Question of the Day: May 28

If you are reading this in an email you received from me, do not click the link to below. Use the link to my website that is farther down on the email. If you are seeing this in my blog, dco the SAT Question of the Day by clicking on this link: (This link takes you to today’s question. If you use my archive, you will see the question related to my SAT explanation for that date.)

The answer is C.  Similar triangles are almost always on the test.
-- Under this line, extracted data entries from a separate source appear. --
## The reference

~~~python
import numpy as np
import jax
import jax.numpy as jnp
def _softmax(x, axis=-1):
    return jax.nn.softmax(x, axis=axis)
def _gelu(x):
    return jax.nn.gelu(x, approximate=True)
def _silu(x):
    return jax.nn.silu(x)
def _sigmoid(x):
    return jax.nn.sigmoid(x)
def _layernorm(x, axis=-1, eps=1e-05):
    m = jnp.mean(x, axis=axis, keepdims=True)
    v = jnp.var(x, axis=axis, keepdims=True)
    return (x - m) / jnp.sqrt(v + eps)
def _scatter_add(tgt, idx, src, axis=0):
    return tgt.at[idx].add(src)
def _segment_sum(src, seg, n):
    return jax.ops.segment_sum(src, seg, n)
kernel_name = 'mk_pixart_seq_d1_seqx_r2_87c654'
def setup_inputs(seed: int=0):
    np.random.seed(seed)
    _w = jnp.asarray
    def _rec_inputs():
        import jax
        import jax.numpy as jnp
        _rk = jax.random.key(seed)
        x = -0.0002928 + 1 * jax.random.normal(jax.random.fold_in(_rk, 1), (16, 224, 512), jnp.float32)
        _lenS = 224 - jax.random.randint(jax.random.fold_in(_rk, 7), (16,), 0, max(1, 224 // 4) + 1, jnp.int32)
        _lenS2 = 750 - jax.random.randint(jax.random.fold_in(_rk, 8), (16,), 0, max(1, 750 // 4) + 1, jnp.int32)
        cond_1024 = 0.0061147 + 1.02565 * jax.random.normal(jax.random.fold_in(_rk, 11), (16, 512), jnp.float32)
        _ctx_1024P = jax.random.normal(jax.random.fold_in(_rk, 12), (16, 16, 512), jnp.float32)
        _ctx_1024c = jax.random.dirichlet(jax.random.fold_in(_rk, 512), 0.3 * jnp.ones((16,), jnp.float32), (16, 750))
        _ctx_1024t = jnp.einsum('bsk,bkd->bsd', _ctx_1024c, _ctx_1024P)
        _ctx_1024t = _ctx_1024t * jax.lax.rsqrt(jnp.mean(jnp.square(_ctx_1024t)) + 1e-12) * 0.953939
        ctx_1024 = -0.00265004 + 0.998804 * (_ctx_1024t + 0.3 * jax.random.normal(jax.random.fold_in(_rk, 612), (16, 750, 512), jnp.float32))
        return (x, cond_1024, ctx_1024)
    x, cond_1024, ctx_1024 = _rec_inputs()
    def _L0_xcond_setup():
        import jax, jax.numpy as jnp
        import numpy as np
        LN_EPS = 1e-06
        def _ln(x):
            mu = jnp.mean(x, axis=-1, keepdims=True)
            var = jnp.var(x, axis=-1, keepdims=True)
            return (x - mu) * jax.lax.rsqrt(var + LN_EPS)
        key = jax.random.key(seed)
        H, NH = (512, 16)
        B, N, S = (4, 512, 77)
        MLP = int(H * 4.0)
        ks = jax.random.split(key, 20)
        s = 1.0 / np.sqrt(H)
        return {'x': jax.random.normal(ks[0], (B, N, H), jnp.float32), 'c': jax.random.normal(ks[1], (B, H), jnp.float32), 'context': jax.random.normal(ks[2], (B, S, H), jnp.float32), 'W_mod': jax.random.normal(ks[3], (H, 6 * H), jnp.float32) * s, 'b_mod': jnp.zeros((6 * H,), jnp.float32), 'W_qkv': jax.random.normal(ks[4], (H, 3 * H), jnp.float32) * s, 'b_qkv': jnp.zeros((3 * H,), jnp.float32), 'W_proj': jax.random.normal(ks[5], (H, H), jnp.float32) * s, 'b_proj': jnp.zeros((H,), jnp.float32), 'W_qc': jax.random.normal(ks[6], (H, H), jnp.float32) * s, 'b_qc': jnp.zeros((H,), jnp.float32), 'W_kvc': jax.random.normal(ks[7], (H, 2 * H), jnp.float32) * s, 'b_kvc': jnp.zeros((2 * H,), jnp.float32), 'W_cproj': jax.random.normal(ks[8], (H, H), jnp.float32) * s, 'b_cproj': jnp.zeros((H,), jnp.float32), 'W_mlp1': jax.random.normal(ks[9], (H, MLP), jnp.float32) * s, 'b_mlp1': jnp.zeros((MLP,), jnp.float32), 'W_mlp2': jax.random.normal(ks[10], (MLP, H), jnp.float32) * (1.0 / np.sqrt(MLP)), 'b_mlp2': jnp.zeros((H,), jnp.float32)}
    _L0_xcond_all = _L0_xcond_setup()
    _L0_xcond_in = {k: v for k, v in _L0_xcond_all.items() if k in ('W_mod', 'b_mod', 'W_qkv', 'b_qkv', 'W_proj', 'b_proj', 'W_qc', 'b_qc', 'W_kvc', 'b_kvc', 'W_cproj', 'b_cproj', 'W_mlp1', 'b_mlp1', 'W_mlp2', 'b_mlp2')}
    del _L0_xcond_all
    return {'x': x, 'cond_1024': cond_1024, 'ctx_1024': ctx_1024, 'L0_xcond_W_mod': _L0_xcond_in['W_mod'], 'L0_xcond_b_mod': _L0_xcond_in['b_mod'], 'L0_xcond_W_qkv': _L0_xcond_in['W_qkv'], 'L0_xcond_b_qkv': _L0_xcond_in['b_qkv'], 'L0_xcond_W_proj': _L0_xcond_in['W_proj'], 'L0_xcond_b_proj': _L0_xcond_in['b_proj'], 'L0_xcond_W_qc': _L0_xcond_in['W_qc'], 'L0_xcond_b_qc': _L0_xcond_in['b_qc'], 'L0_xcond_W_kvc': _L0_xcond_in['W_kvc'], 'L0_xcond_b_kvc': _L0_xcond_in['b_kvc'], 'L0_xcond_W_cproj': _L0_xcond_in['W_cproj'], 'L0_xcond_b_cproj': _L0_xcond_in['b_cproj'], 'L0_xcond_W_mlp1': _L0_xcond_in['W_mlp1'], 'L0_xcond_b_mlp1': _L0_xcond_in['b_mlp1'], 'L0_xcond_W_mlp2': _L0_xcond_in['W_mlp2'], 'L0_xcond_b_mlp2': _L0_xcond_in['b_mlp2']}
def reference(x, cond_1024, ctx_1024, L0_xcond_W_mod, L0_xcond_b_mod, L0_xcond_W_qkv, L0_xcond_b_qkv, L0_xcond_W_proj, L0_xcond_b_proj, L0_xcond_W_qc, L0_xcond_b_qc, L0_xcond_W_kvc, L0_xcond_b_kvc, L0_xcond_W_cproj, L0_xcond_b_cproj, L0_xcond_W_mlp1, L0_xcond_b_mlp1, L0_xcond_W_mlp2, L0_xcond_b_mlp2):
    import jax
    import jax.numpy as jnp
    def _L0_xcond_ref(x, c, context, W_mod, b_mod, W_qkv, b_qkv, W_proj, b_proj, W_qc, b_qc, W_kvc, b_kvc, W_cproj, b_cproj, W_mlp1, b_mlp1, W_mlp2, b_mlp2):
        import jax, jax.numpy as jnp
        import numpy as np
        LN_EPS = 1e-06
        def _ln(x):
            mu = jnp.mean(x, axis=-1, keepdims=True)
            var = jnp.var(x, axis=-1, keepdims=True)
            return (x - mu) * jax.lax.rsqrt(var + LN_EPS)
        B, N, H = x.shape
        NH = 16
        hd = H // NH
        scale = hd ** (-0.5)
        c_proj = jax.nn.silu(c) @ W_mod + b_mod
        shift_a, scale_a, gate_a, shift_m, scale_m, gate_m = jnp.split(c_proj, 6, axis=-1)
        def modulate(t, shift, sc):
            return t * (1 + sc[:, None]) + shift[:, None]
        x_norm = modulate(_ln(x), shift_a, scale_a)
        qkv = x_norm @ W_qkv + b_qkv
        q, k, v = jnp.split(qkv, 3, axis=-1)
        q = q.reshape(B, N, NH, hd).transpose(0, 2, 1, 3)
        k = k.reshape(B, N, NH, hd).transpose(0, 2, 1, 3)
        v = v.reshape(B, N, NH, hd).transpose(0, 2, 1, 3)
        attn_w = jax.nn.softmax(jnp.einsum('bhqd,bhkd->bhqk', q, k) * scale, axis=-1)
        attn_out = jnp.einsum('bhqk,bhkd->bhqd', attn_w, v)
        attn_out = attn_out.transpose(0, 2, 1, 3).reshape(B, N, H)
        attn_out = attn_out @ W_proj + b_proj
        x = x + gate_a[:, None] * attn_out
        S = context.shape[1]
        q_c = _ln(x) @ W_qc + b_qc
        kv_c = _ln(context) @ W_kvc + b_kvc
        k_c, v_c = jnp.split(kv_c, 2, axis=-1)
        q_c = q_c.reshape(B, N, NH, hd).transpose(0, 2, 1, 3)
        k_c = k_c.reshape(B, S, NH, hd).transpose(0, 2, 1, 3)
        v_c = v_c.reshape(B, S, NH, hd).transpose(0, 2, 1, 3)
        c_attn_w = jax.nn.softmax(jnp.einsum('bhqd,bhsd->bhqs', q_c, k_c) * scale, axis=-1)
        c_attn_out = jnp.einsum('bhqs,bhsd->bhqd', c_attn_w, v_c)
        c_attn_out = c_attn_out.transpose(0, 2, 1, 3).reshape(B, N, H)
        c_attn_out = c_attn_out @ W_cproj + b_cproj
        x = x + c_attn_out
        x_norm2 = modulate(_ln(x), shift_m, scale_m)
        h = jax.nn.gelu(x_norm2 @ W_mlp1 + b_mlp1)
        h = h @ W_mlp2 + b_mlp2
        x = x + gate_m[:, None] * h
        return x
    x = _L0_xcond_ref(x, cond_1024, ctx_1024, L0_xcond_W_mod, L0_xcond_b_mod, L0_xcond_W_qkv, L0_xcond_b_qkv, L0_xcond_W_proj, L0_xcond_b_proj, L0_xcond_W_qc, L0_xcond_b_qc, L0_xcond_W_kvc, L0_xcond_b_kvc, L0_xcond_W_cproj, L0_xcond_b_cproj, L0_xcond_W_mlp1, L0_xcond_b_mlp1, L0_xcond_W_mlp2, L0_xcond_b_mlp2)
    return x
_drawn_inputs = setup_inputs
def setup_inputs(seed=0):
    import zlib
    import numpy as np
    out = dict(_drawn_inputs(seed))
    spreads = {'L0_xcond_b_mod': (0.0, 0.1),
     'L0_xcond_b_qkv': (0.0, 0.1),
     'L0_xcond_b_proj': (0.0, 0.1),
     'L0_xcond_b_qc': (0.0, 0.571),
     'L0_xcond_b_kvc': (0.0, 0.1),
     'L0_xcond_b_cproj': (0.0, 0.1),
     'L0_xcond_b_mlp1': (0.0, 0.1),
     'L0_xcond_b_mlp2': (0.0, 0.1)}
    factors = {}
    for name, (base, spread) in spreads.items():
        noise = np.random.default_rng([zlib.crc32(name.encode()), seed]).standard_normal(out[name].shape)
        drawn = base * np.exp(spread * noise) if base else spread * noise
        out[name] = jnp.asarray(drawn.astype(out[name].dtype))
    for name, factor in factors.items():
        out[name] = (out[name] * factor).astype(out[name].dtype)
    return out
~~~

Usually they are signaled by having one triangle inside of another with one side of the smaller interior triangle being parallel to a side of the larger triangle.  The SAT’s explanation shows that situation with the fence post being parallel to the boy’s body.  The triangle created by the fence post is inside the triangle created by the boy’s body.  The fact that the two triangles are right triangles is irrelevant.  In other words, similar triangles do not have to be right triangles.  They can be any shape as long as one side of an interior triangle is parallel to a side of the exterior/larger triangle.  Similar triangles can also be signaled by telling you one side of the smaller, interior triangle and one side of the larger triangle have the same sized angles which are shared with a common side.  (Refer to page 455, number 10, in the Official SAT Study Guide.)  They may also signal similar triangles by telling you the sides of the interior, smaller triangle divide the sides of the larger triangle in half or thirds, etc.  (page 860, number 12).  When you see any of these signals remember the big triangle and little triangle are in proportion to one another.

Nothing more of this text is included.